======== The data ========
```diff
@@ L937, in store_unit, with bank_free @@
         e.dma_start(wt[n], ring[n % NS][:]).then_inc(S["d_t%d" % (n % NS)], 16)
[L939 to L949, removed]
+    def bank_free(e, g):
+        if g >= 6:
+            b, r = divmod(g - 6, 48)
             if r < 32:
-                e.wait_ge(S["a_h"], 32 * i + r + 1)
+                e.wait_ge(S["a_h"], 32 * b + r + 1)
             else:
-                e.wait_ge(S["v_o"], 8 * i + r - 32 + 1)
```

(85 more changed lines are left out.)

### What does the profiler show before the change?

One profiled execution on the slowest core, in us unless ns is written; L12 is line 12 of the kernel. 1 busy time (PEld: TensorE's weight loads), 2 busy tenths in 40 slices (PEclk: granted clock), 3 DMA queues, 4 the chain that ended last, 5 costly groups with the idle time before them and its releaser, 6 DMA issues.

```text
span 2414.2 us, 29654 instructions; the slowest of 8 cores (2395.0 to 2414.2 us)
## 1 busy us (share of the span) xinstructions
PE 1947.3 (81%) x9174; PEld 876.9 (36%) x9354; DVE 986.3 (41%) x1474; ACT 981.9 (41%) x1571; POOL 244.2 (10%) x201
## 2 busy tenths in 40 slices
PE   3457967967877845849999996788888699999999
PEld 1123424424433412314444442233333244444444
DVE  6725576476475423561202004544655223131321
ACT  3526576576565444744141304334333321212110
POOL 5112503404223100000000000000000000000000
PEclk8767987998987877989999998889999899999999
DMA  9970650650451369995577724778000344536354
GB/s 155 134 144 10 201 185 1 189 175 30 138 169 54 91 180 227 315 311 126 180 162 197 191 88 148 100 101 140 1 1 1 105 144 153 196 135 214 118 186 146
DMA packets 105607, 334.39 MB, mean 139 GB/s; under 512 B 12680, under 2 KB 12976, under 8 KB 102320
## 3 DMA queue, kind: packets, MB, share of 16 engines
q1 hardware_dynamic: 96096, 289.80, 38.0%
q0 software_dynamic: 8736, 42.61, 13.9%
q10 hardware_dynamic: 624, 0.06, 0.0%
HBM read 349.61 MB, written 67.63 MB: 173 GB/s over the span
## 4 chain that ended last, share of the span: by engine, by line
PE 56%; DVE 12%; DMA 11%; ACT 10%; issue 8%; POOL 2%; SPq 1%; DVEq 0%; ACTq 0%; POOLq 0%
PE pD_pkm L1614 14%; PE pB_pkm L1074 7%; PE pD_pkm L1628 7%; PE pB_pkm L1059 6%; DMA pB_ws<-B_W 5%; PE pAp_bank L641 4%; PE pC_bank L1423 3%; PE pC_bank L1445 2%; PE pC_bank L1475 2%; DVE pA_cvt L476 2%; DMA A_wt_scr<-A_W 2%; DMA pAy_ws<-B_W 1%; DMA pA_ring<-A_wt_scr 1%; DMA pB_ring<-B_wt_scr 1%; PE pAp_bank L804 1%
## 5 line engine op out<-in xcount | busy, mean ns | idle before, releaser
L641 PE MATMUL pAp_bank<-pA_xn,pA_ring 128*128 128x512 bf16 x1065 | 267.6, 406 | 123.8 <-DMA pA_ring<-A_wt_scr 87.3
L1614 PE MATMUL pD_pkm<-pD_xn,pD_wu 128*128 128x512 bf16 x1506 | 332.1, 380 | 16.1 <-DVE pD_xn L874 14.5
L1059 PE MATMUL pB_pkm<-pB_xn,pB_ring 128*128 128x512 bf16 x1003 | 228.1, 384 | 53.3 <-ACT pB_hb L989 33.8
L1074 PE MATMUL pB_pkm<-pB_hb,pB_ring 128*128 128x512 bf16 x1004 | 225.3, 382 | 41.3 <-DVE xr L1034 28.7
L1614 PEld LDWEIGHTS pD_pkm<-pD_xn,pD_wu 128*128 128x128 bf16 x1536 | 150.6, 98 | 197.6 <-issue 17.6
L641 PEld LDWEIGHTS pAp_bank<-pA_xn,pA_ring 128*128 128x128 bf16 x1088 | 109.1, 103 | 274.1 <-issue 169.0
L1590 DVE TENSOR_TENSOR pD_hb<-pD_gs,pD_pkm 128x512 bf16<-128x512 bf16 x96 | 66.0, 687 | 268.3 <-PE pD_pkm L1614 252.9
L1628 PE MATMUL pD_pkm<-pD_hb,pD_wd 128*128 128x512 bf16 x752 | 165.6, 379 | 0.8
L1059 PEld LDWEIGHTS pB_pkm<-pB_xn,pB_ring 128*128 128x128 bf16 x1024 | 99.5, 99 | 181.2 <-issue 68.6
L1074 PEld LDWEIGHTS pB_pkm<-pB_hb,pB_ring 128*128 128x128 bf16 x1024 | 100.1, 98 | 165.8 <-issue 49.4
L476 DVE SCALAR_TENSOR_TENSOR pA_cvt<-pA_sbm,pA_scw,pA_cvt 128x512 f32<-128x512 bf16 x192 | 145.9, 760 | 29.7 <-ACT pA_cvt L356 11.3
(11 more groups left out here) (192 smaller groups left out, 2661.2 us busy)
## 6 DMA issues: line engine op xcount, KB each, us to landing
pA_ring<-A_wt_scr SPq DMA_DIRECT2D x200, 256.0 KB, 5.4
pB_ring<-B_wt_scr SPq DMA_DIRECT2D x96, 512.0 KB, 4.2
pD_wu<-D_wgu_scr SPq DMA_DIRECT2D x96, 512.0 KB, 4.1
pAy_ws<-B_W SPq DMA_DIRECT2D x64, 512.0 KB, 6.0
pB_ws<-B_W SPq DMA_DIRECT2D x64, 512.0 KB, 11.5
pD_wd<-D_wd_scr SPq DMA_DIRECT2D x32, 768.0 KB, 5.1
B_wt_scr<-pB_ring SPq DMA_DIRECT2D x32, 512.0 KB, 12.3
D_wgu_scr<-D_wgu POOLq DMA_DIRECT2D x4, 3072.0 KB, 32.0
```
========
▶ About this exercise
Which lines in the material above include the string "with"? Pull them out.

▶ Expected answer
@@ L937, in store_unit, with bank_free @@
One profiled execution on the slowest core, in us unless ns is written; L12 is line 12 of the kernel. 1 busy time (PEld: TensorE's weight loads), 2 busy tenths in 40 slices (PEclk: granted clock), 3 DMA queues, 4 the chain that ended last, 5 costly groups with the idle time before them and its releaser, 6 DMA issues.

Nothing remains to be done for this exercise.